Philadelphia Childhood Lead Poisoning Advisory Group Releases Final Report

Philadelphia has a persistent childhood lead poisoning problem. In December 2016, Mayor Jim Kenney released a plan called “Lead Free Kids” to improve the city’s efforts to prevent lead poisoning. Along with this plan, the Mayor convened a Childhood Lead Poisoning Prevention Advisory Group. A coalition with representatives from city and state government, healthcare providers, landlord organizations, advocacy groups and other stakeholders, the Advisory Group worked to craft final recommendations to help guide the city’s ongoing work to address the problem of childhood lead poisoning.

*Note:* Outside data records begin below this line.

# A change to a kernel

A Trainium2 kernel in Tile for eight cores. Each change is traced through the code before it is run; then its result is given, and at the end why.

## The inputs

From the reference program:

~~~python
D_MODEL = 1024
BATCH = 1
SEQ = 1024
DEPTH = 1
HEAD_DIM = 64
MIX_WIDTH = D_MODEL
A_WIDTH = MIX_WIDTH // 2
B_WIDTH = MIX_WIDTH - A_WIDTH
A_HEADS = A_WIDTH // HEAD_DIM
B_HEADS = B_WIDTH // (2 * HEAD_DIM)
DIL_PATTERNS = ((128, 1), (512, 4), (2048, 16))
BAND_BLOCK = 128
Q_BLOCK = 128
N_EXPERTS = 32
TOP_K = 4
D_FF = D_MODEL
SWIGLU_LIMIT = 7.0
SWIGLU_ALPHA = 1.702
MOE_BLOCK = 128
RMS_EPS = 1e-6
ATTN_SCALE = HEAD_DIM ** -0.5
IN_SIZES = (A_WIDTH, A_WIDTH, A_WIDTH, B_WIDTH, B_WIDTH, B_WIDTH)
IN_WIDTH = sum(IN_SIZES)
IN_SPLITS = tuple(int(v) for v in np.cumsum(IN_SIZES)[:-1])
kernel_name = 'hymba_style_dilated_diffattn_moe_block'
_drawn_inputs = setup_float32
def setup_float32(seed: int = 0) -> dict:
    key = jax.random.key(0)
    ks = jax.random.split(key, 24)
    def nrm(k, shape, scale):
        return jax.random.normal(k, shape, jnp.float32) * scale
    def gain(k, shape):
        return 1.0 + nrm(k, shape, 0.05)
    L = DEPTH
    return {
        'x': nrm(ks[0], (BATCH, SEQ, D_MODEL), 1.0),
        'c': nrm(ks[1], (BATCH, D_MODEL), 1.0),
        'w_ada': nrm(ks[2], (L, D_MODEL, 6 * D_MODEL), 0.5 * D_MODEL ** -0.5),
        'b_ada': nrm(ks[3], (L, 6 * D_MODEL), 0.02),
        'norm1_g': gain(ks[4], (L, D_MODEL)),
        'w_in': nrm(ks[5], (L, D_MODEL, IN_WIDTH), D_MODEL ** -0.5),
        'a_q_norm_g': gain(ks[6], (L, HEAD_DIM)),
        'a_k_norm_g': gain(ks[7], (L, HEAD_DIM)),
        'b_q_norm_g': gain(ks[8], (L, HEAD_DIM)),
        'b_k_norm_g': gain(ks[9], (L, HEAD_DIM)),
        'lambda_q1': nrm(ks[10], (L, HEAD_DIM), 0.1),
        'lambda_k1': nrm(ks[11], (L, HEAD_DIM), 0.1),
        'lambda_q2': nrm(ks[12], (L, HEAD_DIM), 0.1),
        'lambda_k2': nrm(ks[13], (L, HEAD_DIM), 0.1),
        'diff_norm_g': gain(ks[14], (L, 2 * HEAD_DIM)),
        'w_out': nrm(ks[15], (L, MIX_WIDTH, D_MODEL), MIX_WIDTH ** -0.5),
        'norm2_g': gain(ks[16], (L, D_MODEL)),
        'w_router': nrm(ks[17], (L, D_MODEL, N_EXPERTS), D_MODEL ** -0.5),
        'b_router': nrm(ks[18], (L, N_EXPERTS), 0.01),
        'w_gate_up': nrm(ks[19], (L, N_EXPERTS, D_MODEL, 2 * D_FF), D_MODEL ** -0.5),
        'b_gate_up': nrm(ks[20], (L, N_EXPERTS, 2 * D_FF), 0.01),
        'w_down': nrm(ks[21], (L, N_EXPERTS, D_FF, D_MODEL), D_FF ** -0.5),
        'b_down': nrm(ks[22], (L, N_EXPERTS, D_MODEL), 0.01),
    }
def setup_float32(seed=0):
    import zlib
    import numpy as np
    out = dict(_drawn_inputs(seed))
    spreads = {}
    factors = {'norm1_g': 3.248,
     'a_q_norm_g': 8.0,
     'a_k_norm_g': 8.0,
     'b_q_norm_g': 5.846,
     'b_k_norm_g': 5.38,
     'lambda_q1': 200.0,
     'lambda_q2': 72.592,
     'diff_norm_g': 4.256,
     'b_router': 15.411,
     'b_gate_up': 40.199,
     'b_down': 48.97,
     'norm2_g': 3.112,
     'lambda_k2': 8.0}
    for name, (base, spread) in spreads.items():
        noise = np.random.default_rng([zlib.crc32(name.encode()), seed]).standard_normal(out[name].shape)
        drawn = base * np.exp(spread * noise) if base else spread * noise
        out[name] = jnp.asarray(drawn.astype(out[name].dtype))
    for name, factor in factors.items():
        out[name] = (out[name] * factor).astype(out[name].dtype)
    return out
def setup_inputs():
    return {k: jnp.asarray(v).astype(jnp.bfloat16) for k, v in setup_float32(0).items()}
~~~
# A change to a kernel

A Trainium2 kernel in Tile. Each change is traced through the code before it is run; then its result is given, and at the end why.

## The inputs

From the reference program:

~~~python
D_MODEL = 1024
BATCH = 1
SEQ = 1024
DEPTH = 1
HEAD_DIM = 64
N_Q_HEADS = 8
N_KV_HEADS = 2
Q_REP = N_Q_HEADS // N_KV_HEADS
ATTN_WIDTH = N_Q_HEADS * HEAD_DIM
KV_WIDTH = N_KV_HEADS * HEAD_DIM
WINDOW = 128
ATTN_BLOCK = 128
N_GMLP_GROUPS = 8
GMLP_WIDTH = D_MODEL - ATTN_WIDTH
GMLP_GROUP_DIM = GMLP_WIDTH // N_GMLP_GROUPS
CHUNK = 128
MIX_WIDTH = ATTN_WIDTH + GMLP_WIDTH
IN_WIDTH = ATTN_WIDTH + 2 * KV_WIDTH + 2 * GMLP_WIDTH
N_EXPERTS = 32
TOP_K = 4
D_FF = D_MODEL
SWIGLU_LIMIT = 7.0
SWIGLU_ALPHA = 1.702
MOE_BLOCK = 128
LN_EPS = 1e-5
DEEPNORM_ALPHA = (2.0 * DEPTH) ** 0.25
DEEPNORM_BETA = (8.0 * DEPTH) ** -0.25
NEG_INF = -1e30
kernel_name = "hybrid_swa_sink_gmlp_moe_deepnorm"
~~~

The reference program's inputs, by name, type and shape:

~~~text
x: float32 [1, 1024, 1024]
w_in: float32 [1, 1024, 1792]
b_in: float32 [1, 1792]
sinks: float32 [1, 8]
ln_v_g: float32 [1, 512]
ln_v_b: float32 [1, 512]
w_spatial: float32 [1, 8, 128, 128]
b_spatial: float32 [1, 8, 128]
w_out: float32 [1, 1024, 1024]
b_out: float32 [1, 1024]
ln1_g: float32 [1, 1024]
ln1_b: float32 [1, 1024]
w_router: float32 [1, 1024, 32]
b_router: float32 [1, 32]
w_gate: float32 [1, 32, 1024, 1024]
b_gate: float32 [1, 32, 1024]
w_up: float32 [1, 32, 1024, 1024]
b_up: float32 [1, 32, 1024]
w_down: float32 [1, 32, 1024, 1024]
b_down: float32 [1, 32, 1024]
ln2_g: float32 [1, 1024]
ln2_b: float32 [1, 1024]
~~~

To expand upon the city’s current plans, the Group offers three recommendations for primary prevention: to expand the Lead Paint Disclosure Law to all rental units built before 1978, increase funding for landlords to remediate properties if they show financial hardship, and explore a pilot program for proactive housing inspections in high-risk areas. For secondary prevention, the group recommends seeking state cooperation to submit a Medicaid waiver to increase funding for home remediation (along with maximizing billing of Medicaid under current rules) and monitoring research on lead exposure to modify PDPH protocols as appropriate.

Lead poisoning is a serious problem for many Philadelphia children. With Mayor Keeney’s “Lead-Free Kids” plan and the recommendations from the Advisory Group, the City hopes to reduce the number of children with blood lead levels greater than or equal to 5 μg/dL by 40% from 2,106 children in 2011 to 1,200 children in 2020.